Estabeleceu o seu renome de escritor graças à Vida de Rossini e às duas partes de seu Racine e Shakespeare, autêntico manifesto do romantismo. Depois de uma relação sentimental com a atriz Clémentine Curial, que durou até 1826, empreendeu novas viagens ao Reino Unido e Itália e redigiu a sua primeira novela, Armance. Em 1828, sem dinheiro nem sucesso literário, solicitou um posto na Biblioteca Real, que não lhe foi concedido; afundado numa péssima situação económica, a morte do conde de Daru, no ano seguinte, afetou-o particularmente. Superou este período difícil graças aos cargos de cônsul que obteve primeiro em Trieste e mais tarde em Civitavecchia, enquanto se entregava sem reservas à literatura.
Em 1830 aparece sua primeira obra-prima: O Vermelho e o Negro, uma crónica analítica da sociedade francesa na época da Restauração, na qual Stendhal representou as ambições da sua época e as contradições da emergente sociedade de classes, destacando sobretudo a análise psicológica das personagens e o estilo direto e objetivo da narração.
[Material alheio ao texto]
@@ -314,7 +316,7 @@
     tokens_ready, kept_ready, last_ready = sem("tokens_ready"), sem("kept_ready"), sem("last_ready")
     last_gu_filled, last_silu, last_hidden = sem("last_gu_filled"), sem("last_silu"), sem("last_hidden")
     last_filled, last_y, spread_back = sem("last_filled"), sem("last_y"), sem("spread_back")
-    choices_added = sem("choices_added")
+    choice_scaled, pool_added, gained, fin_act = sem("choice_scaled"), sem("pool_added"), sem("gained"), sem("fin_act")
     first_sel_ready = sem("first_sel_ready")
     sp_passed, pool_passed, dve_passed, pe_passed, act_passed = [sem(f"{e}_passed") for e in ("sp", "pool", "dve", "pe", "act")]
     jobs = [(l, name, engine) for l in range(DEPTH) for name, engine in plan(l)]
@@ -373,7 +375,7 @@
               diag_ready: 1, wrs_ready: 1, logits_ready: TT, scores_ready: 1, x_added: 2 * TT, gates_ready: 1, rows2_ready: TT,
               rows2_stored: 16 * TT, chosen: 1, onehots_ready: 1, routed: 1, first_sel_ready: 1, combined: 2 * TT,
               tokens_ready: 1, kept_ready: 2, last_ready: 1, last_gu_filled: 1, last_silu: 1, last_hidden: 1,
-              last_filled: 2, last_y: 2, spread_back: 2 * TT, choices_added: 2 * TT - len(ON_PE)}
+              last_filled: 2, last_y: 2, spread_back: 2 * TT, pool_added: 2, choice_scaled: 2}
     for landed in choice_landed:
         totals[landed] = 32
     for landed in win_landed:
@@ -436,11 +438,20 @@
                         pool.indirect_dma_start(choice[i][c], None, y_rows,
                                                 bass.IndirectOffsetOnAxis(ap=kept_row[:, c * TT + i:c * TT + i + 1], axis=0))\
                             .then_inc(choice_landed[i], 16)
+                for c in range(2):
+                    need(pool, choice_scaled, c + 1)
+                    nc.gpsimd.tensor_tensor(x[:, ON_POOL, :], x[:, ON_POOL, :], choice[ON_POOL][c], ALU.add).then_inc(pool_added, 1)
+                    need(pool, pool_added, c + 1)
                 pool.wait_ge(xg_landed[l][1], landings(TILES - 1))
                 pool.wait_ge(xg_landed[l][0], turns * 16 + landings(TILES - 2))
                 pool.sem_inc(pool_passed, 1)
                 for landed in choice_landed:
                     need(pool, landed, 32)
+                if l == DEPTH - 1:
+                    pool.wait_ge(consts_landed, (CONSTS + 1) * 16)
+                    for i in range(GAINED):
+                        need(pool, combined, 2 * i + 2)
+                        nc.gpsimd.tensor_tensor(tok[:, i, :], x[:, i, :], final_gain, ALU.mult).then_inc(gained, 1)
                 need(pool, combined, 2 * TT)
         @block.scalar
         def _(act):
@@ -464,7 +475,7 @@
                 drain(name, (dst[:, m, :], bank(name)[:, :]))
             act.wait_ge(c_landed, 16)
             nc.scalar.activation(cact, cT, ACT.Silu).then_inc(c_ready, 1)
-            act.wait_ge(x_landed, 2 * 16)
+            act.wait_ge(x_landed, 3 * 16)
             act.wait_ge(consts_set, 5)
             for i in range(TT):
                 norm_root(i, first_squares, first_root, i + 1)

Em 1839 publicou A Cartuxa de Parma, muito mais novelesca do que a sua obra anterior, que escreveu em apenas dois meses e que por sua espontaneidade constitui uma confissão poética extraordinariamente sincera, ainda que só tivesse recebido o elogio de Honoré de Balzac.
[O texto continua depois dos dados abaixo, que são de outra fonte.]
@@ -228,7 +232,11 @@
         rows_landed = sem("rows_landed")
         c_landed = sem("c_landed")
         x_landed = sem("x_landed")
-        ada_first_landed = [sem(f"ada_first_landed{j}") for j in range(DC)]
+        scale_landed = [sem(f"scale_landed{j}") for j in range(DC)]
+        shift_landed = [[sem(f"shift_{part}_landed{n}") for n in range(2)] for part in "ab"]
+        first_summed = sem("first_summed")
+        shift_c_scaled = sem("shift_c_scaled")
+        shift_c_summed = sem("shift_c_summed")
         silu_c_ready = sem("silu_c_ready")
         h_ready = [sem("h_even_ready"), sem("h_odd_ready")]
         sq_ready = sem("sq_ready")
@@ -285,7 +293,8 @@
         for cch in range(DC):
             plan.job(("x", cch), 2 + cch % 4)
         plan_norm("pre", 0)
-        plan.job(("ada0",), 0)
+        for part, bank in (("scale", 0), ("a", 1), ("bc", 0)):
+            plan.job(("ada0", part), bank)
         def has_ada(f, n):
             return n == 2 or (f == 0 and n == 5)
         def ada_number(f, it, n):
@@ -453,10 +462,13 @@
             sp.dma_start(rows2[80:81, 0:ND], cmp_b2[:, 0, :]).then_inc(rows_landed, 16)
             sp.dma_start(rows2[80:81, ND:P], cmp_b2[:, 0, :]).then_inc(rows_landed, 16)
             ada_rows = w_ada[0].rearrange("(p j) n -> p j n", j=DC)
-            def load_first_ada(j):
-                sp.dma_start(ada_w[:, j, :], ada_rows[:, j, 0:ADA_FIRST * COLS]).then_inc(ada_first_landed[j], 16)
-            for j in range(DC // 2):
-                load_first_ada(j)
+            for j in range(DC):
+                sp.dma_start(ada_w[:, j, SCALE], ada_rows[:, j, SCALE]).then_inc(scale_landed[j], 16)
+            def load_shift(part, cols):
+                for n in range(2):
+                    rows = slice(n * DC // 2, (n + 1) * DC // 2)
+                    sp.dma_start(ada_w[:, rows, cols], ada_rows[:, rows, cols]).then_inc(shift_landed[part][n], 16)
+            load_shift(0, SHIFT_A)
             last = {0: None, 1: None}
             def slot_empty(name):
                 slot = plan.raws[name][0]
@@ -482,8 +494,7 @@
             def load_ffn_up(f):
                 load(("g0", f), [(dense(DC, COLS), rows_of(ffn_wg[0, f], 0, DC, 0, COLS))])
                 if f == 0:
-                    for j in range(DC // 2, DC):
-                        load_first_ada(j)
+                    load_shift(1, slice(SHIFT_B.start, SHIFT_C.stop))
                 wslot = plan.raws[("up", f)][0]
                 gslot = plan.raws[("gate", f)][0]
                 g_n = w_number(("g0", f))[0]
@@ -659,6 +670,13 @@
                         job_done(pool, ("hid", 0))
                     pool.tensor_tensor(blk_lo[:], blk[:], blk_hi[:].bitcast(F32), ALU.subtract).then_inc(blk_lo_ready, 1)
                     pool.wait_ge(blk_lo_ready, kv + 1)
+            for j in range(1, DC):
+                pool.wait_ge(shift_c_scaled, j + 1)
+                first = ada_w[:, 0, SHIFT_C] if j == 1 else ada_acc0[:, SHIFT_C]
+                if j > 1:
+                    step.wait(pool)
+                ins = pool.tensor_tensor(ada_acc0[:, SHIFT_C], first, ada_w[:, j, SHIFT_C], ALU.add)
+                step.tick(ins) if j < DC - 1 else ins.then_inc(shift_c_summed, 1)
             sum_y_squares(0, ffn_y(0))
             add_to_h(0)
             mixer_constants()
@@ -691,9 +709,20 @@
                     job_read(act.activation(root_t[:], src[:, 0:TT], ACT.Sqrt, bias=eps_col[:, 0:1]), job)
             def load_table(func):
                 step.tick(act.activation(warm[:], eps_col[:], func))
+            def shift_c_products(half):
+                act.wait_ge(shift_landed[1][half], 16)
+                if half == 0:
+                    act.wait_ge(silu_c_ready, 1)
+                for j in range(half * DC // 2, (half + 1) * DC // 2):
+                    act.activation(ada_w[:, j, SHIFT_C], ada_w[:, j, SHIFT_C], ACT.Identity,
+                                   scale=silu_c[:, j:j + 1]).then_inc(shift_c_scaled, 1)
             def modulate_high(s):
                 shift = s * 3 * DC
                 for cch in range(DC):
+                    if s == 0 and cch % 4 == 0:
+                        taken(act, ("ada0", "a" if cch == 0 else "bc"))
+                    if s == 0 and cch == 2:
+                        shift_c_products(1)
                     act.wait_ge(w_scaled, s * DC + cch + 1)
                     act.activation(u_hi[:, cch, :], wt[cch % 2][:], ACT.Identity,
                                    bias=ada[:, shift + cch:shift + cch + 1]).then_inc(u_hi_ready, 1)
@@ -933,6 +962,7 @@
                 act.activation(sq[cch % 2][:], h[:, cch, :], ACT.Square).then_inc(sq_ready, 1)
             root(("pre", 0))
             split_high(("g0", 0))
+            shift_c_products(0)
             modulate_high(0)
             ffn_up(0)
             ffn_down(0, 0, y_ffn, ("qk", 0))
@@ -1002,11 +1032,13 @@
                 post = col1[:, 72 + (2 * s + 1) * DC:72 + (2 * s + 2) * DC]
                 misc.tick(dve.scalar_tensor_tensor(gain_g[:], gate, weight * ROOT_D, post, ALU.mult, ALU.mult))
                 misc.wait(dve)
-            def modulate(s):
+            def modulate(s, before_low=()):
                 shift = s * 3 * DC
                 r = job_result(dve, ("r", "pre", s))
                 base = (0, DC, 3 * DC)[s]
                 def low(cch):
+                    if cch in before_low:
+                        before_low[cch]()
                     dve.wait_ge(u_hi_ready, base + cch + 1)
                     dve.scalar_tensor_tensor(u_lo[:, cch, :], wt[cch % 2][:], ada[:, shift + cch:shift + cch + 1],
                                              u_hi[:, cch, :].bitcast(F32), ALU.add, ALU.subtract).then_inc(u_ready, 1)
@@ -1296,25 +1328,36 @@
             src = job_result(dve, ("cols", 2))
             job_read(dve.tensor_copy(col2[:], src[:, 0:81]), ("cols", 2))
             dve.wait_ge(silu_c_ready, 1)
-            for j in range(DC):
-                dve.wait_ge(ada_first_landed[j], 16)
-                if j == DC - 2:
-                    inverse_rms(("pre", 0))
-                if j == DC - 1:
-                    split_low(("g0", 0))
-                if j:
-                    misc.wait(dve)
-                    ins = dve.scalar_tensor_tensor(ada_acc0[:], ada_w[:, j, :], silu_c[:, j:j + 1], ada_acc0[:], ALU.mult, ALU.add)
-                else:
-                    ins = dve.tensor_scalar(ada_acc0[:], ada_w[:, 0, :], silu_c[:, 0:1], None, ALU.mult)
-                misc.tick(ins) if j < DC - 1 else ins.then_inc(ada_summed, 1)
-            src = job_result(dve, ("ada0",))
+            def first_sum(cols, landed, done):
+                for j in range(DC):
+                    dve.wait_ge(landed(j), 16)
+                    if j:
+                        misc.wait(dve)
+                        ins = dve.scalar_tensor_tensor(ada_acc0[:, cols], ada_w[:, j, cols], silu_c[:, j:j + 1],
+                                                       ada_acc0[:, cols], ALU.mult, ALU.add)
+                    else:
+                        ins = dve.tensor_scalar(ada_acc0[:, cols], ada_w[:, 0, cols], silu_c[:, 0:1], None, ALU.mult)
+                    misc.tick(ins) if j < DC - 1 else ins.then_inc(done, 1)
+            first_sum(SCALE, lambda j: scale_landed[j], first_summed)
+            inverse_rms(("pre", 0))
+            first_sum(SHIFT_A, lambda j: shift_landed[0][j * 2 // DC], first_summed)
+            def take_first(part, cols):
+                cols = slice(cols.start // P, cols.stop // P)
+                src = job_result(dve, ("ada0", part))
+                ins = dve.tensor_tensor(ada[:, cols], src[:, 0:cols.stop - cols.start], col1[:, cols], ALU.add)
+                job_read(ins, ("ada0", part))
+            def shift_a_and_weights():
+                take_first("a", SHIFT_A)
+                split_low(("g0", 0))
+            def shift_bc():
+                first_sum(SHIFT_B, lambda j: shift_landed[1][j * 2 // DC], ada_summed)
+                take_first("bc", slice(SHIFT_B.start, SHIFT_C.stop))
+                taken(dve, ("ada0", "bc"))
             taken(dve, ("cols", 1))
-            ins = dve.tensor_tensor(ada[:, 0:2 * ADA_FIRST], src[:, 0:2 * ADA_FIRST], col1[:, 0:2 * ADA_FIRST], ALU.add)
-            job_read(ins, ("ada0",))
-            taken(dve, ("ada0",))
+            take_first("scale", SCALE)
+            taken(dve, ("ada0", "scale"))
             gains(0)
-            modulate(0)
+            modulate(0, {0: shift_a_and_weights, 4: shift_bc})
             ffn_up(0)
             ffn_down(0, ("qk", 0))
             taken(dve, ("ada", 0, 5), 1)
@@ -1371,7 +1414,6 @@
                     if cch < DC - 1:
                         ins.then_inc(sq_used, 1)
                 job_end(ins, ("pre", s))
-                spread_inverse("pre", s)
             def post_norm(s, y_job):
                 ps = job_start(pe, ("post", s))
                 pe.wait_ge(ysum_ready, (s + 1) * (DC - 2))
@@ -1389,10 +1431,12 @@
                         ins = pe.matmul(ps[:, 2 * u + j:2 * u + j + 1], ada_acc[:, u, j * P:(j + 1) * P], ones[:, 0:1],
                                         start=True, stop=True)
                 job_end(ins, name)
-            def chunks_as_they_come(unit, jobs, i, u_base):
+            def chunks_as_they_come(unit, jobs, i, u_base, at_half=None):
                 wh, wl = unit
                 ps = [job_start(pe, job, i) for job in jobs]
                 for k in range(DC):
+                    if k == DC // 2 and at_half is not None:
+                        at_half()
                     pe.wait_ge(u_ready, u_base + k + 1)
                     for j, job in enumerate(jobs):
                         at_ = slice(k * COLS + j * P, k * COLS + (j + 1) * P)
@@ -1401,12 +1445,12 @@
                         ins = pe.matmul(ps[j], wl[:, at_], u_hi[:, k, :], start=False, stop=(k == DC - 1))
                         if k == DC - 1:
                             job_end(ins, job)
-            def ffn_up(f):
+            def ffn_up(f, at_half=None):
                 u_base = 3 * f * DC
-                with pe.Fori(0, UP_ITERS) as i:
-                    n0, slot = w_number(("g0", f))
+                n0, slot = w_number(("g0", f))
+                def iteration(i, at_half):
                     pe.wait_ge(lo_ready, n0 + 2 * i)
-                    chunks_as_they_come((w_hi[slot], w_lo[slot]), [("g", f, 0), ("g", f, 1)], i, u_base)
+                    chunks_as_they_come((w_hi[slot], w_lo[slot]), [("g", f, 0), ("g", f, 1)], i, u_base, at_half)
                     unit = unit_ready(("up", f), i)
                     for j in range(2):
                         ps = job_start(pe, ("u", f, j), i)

Ambas são novelas de aprendizagem e partilham rasgos românticos e realistas; nelas aparece um novo tipo de herói, tipicamente moderno, caracterizado pelo seu isolamento da sociedade e o seu confronto com as suas convenções e ideais, no que muito possivelmente se reflete em parte a personalidade do próprio Stendhal.
Outra importante obra de Stendhal é Napoleão, na qual o escritor narra momentos importantes da vida do grande general Bonaparte. Como o próprio Stendhal descreve no início deste livro, havia na época (1837) uma carência de registos referentes ao período da carreira militar de Napoleão, sobretudo a sua atuação nas várias batalhas na Itália. Dessa forma, e também porque Stendhal era um admirador incondicional do corso, a obra prioriza a emergência de Bonaparte no cenário militar, entre os anos de 1796 e 1797 nas batalhas italianas. Declarou, certa vez, que não considerava morrer na rua algo indigno e, curiosamente, faleceu de um ataque de apoplexia, na rua, sem concluir a sua última obra, Lamiel, que foi publicada muito depois da sua morte.
O reconhecimento da obra de Stendhal, como ele mesmo previu, só se iniciou cerca de cinquenta anos após sua morte, ocorrida em 1842, na cidade de Paris.